In this paper, we design and implement an on-board real-time multi-target detection system, which fuses the filtered pre-processed millimeter-wave radar data and the visual data detected by YOLO for target-level data fusion, and then adopts the corresponding fusion strategy for the output of the relevant measurement targets. In addition, in order to reduce the output of pseudo-targets before the fusion results are output, this paper adopts the method of the extended Kalman filter to manage the fused measured trajectories. Compared with the traditional visual recognition detection algorithm, the proposed system in this paper outputs the measurement results with the distance information simultaneously, which improves the applicability of the system.

The experimental results show that the target detection method has a high detection rate and a low false detection rate, and the fusion of visual detection data and millimeter-wave radar data is effectively accomplished in a variety of scenarios, and the target detection effect is better than that of single-sensor detection. While performing the detection, this system can output the distance of the obstacle and the position relative to the vehicle, which improves the richness and accuracy of the detection data.

However, problems such as short delay in the fusion procedure and increased missed detection rate of complex scene target recognition were also found in the process of experimentation.
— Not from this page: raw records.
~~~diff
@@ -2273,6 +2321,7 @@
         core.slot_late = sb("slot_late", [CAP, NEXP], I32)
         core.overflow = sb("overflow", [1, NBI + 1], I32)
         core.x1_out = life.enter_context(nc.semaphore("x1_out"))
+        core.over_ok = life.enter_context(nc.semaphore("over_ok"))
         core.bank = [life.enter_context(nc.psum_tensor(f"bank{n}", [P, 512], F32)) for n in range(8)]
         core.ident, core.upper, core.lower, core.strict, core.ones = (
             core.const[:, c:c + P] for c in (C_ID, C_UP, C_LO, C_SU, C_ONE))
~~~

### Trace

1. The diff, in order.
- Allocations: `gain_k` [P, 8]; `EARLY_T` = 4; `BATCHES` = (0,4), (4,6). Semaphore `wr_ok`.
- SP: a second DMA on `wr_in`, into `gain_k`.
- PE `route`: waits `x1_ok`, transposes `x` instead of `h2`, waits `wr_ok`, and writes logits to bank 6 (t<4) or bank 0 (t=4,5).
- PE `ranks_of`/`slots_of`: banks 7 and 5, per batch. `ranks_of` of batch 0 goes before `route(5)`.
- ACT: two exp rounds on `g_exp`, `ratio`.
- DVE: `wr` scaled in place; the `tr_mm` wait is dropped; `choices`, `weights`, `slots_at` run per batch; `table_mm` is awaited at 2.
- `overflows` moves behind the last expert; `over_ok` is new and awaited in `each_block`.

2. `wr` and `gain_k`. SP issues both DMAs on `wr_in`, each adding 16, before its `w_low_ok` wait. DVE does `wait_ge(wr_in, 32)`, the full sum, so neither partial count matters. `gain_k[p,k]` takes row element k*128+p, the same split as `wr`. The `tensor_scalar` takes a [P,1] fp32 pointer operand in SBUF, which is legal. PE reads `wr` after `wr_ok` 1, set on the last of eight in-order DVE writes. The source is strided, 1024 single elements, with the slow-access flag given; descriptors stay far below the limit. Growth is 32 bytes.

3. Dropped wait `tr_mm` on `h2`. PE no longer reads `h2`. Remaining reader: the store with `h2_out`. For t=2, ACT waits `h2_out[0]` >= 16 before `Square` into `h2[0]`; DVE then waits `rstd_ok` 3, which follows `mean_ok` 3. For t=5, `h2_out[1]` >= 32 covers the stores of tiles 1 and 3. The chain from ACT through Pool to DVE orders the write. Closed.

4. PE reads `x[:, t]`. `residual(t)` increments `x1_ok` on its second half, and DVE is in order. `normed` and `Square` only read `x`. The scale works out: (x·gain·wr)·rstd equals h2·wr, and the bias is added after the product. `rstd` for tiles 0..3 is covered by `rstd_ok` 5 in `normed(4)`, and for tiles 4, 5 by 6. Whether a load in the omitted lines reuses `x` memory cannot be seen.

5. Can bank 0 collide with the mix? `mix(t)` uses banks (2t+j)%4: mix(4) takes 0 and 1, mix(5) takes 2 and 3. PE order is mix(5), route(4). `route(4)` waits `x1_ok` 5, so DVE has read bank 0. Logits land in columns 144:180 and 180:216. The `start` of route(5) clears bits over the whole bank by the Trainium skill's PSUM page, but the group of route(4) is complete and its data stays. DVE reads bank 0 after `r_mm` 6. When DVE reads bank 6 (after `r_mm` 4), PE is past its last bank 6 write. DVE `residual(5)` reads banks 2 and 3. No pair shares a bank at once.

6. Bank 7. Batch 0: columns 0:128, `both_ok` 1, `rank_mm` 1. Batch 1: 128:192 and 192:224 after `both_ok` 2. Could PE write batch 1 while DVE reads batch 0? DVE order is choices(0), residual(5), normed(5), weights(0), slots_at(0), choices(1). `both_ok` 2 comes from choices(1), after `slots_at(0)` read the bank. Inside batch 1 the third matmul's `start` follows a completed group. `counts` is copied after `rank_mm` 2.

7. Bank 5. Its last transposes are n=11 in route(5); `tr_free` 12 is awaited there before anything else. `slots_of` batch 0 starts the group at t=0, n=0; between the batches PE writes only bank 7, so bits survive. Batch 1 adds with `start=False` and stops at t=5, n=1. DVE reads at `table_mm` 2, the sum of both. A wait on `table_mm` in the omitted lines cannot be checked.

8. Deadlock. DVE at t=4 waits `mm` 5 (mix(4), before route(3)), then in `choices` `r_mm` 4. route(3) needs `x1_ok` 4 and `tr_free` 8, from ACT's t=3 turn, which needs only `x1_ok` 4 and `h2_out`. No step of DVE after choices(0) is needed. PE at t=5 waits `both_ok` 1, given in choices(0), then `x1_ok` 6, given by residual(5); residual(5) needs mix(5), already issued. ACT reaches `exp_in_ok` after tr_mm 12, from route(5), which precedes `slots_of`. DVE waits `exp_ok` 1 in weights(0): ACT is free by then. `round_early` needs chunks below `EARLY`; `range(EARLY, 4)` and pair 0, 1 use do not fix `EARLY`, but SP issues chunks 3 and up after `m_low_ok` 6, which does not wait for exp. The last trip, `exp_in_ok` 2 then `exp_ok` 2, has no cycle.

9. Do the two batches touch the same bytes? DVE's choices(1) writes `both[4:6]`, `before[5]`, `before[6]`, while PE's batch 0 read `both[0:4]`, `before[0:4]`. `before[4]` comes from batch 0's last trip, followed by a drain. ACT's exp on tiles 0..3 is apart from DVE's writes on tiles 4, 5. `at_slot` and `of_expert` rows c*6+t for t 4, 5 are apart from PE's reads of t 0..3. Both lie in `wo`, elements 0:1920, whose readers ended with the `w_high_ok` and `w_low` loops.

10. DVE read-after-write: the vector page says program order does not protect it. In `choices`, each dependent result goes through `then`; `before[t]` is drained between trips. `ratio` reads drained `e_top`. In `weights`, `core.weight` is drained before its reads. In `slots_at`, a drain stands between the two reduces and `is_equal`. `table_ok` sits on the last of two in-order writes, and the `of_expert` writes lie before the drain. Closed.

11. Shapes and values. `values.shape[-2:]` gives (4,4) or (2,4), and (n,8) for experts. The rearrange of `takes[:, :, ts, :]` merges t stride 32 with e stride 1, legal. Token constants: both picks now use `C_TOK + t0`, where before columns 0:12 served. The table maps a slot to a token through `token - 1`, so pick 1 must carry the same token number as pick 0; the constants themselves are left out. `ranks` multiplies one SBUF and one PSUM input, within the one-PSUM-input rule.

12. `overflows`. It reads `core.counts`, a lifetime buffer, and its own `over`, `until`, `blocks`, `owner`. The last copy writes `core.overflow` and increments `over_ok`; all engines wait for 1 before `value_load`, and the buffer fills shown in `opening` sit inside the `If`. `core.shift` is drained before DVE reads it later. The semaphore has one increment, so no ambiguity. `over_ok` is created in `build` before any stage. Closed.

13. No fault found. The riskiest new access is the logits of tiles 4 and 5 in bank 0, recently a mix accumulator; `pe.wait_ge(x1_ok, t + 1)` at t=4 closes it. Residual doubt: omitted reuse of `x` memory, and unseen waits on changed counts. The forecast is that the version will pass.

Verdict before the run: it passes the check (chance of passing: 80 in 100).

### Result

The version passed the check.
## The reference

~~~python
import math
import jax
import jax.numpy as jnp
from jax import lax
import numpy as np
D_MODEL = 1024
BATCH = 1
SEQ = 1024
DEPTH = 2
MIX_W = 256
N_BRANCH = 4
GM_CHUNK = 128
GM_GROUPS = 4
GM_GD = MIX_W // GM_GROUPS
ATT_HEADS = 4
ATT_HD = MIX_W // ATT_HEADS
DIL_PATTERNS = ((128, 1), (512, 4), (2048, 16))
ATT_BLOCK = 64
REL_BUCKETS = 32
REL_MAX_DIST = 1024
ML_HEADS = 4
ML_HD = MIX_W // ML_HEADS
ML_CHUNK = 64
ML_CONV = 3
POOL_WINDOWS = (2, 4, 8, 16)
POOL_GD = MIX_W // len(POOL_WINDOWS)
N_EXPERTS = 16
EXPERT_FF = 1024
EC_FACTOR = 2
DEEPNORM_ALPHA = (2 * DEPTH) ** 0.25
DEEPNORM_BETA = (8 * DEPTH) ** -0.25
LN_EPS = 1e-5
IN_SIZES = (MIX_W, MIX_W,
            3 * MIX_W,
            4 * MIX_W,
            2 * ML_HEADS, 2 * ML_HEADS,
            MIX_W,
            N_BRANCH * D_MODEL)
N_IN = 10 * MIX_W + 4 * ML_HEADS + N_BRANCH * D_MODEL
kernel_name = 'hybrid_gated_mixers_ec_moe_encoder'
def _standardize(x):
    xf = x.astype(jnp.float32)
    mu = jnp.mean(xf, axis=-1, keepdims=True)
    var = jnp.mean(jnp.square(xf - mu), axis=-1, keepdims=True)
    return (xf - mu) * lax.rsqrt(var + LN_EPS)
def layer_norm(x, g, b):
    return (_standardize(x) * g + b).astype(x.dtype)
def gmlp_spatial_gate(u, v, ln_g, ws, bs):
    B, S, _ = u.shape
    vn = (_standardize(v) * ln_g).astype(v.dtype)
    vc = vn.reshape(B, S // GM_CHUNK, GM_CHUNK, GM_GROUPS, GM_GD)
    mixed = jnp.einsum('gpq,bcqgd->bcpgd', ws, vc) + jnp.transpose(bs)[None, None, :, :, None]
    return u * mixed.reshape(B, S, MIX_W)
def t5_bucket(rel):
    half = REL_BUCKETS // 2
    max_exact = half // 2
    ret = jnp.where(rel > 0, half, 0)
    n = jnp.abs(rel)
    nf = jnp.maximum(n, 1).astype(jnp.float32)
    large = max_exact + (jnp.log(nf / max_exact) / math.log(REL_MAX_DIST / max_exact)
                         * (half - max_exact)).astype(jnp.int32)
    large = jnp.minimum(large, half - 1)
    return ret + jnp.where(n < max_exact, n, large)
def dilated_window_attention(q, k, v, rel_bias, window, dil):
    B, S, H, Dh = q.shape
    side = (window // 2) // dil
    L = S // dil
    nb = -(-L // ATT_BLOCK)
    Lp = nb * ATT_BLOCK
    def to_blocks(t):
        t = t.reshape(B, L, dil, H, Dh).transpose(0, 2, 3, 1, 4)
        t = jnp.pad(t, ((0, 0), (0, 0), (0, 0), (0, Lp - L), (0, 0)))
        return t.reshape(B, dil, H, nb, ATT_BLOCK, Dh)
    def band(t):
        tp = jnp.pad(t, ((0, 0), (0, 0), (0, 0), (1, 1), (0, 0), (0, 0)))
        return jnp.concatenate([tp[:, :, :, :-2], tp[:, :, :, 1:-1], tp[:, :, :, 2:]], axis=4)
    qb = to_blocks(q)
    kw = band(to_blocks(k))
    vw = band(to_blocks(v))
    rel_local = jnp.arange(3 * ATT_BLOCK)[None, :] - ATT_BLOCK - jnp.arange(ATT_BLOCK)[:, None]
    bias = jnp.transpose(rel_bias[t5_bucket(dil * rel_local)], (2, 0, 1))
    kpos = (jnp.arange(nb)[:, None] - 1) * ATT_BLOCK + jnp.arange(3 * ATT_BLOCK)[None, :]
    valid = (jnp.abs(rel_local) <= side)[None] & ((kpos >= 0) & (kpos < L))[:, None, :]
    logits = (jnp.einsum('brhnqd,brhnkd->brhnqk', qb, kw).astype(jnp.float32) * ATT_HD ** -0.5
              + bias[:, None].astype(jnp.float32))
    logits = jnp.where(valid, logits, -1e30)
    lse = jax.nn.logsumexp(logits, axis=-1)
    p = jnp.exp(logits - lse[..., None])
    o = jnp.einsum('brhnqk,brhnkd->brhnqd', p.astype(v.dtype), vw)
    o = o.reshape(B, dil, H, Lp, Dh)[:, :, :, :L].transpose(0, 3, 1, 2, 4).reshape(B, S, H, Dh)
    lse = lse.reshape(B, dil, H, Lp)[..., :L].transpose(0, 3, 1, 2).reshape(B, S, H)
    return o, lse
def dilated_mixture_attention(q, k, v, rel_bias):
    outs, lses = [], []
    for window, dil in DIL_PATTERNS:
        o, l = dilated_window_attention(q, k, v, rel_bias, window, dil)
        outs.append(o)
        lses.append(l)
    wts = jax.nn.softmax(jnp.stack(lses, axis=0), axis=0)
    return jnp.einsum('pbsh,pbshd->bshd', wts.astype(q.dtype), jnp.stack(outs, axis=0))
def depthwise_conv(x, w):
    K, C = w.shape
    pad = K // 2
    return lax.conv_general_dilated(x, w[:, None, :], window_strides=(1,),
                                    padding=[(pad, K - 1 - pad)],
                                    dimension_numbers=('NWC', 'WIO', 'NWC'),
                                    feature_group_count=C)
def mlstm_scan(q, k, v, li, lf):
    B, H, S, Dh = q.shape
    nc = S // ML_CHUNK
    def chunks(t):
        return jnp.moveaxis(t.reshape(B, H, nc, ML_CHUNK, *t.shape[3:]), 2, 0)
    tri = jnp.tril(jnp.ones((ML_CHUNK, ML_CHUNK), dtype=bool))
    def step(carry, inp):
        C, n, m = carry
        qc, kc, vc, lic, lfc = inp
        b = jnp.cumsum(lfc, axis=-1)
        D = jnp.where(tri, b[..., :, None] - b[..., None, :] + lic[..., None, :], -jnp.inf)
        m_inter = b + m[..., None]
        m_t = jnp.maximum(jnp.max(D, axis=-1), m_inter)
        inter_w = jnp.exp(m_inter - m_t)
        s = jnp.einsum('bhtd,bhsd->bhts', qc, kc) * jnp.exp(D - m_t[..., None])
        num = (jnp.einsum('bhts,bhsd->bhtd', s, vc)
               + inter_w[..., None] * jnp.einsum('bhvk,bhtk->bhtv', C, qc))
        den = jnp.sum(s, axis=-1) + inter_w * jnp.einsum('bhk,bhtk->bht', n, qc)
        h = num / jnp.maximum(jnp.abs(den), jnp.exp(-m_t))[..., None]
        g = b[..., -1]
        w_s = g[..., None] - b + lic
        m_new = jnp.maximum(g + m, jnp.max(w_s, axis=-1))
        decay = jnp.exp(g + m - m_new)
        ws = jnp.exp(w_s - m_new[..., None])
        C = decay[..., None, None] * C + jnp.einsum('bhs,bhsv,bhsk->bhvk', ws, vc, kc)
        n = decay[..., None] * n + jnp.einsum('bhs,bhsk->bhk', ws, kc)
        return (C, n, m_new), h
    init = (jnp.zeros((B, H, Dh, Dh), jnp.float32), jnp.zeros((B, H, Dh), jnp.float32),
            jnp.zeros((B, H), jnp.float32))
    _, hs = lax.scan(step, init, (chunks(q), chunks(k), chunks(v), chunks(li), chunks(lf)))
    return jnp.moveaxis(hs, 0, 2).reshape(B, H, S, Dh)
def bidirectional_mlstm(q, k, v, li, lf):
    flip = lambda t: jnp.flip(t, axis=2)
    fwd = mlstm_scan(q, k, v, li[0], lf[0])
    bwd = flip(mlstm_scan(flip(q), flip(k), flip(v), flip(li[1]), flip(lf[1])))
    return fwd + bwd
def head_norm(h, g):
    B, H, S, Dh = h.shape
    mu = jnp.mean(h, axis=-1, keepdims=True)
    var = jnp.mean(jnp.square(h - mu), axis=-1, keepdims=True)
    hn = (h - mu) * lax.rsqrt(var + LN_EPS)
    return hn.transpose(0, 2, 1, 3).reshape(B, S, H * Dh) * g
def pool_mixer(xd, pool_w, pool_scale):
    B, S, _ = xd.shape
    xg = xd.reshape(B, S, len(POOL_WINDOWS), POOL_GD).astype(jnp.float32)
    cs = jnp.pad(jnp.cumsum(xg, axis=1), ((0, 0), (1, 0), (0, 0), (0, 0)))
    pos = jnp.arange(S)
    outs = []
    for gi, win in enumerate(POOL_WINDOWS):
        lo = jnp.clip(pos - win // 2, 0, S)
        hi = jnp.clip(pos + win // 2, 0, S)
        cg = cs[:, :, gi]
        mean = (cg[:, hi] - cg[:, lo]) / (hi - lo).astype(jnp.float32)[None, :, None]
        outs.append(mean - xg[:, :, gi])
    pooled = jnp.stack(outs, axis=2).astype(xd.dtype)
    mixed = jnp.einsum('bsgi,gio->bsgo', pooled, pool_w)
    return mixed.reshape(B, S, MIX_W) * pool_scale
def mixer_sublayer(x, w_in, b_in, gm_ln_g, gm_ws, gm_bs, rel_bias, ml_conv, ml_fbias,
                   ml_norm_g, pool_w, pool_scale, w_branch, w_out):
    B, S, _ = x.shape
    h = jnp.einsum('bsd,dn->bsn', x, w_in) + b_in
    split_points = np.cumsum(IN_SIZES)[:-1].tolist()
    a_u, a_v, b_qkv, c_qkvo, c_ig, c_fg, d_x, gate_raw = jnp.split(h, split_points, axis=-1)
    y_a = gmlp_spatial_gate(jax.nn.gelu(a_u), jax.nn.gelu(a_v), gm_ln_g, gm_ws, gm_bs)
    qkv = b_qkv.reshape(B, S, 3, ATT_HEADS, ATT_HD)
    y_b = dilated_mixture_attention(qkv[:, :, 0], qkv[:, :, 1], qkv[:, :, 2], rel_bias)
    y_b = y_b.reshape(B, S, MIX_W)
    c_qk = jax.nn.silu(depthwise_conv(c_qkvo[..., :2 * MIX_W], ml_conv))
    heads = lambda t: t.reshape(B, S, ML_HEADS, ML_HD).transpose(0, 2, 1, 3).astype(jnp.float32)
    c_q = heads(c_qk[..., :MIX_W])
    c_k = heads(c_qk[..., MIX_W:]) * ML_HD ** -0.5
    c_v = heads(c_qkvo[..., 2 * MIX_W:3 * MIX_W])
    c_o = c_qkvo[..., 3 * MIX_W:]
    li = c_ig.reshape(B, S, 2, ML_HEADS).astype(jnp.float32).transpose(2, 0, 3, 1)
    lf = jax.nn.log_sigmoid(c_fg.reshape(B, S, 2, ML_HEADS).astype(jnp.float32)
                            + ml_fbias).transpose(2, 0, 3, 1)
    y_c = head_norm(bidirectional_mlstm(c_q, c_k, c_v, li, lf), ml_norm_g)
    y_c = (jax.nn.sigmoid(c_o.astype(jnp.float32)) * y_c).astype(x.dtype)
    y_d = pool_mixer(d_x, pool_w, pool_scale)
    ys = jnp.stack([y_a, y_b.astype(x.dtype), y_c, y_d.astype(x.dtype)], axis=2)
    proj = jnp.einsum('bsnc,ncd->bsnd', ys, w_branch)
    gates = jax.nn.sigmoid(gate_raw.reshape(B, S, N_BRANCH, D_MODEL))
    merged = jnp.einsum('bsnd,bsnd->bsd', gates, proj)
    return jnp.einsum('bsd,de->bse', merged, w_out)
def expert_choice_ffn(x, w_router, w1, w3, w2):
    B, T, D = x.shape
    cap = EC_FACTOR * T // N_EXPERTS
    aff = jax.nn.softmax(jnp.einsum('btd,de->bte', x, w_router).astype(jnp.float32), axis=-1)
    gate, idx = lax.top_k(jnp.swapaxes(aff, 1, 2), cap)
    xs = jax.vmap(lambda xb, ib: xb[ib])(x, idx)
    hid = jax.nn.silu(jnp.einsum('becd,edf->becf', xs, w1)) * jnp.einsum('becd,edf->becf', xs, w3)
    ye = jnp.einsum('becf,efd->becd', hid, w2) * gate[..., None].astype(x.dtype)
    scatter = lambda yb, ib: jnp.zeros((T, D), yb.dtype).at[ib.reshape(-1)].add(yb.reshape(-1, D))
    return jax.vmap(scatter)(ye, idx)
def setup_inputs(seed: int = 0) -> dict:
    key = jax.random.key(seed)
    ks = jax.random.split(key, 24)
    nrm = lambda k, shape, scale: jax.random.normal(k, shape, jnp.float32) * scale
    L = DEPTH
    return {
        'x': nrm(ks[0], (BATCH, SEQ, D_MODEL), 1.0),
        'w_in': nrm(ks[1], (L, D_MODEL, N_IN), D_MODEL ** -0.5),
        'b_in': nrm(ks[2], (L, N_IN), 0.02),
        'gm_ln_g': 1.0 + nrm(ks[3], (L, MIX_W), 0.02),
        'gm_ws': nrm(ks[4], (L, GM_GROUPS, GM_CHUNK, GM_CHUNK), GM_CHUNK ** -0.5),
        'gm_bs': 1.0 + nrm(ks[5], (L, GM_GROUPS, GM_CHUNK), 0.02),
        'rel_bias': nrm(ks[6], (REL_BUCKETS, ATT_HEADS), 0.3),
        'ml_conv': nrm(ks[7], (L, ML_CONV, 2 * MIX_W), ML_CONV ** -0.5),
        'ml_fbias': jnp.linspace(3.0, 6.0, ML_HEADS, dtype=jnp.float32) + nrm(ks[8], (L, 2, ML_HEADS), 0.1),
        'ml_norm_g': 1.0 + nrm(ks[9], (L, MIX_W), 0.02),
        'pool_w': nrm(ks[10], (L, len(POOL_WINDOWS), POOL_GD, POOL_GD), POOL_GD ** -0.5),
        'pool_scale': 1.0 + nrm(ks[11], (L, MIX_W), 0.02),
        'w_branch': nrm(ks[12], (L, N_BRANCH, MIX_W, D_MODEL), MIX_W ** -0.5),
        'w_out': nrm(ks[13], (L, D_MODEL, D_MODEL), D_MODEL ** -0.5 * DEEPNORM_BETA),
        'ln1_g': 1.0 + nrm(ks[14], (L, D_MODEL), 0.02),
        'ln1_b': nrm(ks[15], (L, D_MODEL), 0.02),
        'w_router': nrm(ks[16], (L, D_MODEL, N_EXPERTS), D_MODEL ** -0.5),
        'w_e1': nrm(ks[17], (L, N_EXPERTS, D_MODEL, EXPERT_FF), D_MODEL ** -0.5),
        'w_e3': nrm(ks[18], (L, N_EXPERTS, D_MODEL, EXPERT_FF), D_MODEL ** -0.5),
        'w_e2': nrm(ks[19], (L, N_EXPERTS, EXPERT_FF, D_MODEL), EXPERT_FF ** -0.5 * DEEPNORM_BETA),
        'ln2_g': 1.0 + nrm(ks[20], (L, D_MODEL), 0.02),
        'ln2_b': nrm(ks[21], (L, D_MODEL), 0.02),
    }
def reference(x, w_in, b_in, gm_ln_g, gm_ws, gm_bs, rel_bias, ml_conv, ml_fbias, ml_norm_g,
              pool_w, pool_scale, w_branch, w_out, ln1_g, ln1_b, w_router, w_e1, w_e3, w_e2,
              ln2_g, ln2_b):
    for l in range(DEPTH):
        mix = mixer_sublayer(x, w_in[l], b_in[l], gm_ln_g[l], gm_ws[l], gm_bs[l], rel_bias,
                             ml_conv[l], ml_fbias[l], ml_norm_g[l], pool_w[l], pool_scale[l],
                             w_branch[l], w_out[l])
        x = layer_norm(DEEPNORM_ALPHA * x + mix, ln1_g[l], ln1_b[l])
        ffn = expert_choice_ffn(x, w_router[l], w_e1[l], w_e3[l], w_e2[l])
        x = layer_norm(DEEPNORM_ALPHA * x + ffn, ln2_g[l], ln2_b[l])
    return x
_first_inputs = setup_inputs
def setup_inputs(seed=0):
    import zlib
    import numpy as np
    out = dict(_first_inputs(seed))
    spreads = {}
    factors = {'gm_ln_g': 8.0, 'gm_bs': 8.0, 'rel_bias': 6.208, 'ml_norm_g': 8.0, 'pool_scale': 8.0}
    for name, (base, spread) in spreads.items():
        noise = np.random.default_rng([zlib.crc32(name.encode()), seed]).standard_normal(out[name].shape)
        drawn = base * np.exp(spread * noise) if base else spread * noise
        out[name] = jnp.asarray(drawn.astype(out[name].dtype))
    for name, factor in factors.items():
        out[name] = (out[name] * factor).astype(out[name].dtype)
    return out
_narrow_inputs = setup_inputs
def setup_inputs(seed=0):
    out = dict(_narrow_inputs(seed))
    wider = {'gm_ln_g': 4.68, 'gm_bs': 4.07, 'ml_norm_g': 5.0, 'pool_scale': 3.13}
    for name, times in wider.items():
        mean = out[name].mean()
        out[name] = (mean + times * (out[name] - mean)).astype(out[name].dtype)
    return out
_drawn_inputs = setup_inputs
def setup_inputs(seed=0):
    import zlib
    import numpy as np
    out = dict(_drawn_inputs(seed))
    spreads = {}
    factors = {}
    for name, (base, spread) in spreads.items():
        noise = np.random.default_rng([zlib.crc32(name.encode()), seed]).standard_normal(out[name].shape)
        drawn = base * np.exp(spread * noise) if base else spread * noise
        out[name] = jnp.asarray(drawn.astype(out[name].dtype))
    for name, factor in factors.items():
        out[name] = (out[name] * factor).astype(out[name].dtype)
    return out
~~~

In the subsequent experimental research, the target detection fusion algorithm should be further optimized to shorten the system delay, the YOLO network should be trained for more complex environments, and the algorithm structure should be adjusted by repeatedly conducting multi-scene real vehicle detection tests, so as to further improve the real-time performance and complex scene adaptability of the target detection system.